= Excerpts from a dataset =
---
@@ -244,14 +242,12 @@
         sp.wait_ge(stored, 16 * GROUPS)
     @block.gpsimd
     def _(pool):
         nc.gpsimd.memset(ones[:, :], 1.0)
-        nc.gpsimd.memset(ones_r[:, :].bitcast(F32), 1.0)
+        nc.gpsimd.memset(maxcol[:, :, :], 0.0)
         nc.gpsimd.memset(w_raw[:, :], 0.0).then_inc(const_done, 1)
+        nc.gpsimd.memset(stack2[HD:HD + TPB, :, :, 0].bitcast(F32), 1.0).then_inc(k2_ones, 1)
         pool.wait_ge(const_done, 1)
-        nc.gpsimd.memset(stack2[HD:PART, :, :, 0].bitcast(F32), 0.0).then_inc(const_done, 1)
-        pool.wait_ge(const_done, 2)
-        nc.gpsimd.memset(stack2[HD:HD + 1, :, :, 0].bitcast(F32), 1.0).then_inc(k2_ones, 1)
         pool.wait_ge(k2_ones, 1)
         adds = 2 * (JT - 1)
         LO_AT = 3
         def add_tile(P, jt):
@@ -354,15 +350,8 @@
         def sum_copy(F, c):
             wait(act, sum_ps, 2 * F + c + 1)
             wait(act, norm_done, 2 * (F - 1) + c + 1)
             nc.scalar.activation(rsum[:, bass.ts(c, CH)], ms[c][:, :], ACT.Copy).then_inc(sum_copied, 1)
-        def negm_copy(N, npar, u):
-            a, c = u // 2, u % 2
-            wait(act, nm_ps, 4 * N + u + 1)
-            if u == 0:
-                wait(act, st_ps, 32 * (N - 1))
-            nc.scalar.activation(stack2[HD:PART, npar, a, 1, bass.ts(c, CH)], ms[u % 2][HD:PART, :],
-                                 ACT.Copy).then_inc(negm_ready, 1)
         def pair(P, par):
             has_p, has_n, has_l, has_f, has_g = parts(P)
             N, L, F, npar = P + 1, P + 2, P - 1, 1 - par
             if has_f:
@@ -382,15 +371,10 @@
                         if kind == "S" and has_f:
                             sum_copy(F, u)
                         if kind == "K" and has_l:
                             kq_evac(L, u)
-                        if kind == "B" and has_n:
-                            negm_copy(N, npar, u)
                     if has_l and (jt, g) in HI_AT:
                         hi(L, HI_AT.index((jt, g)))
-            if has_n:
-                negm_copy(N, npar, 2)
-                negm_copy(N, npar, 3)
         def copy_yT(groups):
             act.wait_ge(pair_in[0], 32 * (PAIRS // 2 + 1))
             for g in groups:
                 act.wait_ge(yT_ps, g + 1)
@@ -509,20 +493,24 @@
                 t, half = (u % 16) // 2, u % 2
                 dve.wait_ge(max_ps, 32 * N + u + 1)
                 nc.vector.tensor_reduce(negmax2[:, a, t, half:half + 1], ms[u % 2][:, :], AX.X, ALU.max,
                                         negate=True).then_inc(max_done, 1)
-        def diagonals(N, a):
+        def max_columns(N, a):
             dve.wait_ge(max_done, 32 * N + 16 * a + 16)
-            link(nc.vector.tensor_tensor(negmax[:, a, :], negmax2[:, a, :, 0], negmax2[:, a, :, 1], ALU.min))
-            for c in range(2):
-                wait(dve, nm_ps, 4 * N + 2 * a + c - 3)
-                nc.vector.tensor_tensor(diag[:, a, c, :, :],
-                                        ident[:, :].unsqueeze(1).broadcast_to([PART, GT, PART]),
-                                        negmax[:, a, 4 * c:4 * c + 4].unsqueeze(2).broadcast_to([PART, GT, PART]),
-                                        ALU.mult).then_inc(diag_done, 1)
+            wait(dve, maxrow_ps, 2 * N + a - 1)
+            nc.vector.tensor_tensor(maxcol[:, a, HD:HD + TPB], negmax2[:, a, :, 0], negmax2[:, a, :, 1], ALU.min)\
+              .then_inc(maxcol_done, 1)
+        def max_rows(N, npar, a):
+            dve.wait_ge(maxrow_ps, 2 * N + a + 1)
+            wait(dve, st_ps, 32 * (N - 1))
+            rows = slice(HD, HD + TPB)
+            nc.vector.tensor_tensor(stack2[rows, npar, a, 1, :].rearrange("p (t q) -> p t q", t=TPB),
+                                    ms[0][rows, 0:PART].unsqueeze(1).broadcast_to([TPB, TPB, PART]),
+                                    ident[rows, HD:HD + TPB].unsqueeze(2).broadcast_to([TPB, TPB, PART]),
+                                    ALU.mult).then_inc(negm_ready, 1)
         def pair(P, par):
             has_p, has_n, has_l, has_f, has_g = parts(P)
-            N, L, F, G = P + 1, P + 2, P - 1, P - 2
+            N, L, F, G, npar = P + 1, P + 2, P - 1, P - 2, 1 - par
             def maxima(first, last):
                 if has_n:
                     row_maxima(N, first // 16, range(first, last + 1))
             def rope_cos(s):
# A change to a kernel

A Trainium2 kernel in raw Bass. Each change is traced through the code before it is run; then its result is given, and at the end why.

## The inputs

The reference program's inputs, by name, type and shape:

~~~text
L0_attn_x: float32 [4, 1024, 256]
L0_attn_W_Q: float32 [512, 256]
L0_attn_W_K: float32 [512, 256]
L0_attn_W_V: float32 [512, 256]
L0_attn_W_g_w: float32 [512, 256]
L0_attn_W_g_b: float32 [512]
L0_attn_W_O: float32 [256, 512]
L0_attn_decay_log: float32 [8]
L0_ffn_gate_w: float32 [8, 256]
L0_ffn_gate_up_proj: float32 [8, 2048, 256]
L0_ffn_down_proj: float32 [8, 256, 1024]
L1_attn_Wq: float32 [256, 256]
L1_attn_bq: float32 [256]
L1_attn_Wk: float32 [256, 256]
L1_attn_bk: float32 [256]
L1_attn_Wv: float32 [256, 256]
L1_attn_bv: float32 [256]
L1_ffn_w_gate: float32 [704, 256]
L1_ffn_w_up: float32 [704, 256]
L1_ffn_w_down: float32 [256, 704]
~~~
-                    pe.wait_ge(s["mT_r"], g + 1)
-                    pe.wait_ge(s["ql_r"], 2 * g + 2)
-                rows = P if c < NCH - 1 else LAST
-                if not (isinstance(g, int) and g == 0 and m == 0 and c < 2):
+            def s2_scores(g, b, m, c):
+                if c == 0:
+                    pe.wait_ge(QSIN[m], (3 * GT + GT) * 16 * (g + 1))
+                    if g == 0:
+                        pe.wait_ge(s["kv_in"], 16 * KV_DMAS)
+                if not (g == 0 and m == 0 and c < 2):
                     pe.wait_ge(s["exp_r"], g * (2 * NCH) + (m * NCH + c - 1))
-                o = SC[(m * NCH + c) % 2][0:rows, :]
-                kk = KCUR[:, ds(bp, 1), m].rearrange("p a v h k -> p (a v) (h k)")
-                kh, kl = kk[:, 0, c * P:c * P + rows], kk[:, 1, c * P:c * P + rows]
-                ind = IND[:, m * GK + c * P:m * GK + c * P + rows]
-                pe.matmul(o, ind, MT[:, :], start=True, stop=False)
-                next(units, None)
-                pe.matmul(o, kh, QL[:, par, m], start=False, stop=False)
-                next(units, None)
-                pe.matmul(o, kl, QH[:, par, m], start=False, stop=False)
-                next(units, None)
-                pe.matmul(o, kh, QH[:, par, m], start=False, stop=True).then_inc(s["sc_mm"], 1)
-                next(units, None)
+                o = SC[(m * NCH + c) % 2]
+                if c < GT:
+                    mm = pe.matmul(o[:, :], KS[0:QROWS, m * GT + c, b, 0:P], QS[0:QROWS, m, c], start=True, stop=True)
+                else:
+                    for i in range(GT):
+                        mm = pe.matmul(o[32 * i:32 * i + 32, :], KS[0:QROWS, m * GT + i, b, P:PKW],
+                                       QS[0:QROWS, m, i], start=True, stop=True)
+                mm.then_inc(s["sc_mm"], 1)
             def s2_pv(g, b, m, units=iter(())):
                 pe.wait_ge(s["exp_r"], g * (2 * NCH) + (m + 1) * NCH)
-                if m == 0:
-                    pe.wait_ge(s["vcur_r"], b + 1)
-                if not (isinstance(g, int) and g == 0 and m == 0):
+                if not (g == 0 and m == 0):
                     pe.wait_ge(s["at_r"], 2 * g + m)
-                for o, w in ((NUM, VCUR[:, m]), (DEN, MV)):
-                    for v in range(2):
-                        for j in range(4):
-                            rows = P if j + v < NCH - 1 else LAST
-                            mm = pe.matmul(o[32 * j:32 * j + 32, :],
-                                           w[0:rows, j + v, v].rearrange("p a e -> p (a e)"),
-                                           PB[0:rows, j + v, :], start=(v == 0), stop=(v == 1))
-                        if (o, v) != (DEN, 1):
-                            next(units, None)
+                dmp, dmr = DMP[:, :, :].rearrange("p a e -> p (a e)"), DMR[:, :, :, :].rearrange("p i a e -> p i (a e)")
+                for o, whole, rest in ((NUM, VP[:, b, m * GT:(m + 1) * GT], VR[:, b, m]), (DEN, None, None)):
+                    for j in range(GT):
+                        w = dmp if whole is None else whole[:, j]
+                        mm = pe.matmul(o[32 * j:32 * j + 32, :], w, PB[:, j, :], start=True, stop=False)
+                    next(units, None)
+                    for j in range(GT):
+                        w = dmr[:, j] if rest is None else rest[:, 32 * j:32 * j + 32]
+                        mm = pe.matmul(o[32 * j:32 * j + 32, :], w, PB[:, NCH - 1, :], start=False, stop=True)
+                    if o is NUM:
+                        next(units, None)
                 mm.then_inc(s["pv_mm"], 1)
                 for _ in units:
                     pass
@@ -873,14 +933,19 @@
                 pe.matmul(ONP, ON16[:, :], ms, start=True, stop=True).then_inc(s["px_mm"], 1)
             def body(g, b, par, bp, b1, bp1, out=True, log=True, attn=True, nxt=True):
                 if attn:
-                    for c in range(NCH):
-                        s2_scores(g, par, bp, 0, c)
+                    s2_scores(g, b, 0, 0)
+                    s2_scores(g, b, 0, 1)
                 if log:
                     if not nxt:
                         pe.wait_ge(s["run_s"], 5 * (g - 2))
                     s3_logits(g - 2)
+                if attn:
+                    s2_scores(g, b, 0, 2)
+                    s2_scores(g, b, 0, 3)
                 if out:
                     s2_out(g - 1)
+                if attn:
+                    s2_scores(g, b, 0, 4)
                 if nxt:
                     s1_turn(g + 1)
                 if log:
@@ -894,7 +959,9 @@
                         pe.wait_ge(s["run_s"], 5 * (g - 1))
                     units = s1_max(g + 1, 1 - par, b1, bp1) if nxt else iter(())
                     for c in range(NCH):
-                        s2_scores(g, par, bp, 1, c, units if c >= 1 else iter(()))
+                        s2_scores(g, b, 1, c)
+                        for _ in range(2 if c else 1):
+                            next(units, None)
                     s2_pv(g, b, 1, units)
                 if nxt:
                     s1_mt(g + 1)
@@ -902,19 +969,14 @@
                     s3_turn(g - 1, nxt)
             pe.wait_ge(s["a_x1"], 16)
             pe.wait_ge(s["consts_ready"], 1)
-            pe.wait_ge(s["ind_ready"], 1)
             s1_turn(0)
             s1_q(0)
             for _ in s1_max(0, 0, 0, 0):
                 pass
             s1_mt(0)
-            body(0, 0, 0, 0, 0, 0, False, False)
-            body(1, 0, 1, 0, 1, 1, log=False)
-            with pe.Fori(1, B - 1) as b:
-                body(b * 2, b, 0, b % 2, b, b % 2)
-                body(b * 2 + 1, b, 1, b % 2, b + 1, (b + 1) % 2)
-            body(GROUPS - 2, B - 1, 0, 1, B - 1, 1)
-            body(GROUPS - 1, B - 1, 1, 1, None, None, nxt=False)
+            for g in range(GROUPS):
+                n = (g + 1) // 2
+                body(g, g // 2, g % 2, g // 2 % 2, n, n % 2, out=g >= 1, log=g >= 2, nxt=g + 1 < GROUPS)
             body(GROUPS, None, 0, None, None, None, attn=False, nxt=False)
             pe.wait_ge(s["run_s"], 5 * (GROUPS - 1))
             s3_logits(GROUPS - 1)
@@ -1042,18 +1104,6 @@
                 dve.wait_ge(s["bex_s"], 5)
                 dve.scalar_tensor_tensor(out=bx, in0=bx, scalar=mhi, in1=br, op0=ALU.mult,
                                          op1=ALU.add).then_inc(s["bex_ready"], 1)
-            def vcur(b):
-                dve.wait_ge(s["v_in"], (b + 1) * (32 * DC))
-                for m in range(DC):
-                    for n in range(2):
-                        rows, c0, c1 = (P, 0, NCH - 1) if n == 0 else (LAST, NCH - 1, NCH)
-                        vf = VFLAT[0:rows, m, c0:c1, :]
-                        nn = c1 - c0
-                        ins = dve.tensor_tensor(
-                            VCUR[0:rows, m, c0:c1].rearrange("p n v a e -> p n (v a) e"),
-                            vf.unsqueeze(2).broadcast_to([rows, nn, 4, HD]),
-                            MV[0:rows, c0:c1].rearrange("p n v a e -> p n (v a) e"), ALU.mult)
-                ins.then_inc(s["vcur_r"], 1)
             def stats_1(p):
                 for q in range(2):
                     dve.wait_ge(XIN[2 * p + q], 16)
---
= The problem =
Beginning at the line above with "- 2, 1 - par" and finishing at the line with "# A change to a kernel", return each line exactly and return nothing else.

= Written response =
+            N, L, F, G, npar = P + 1, P + 2, P - 1, P - 2, 1 - par
             def maxima(first, last):
                 if has_n:
                     row_maxima(N, first // 16, range(first, last + 1))
             def rope_cos(s):
# A change to a kernel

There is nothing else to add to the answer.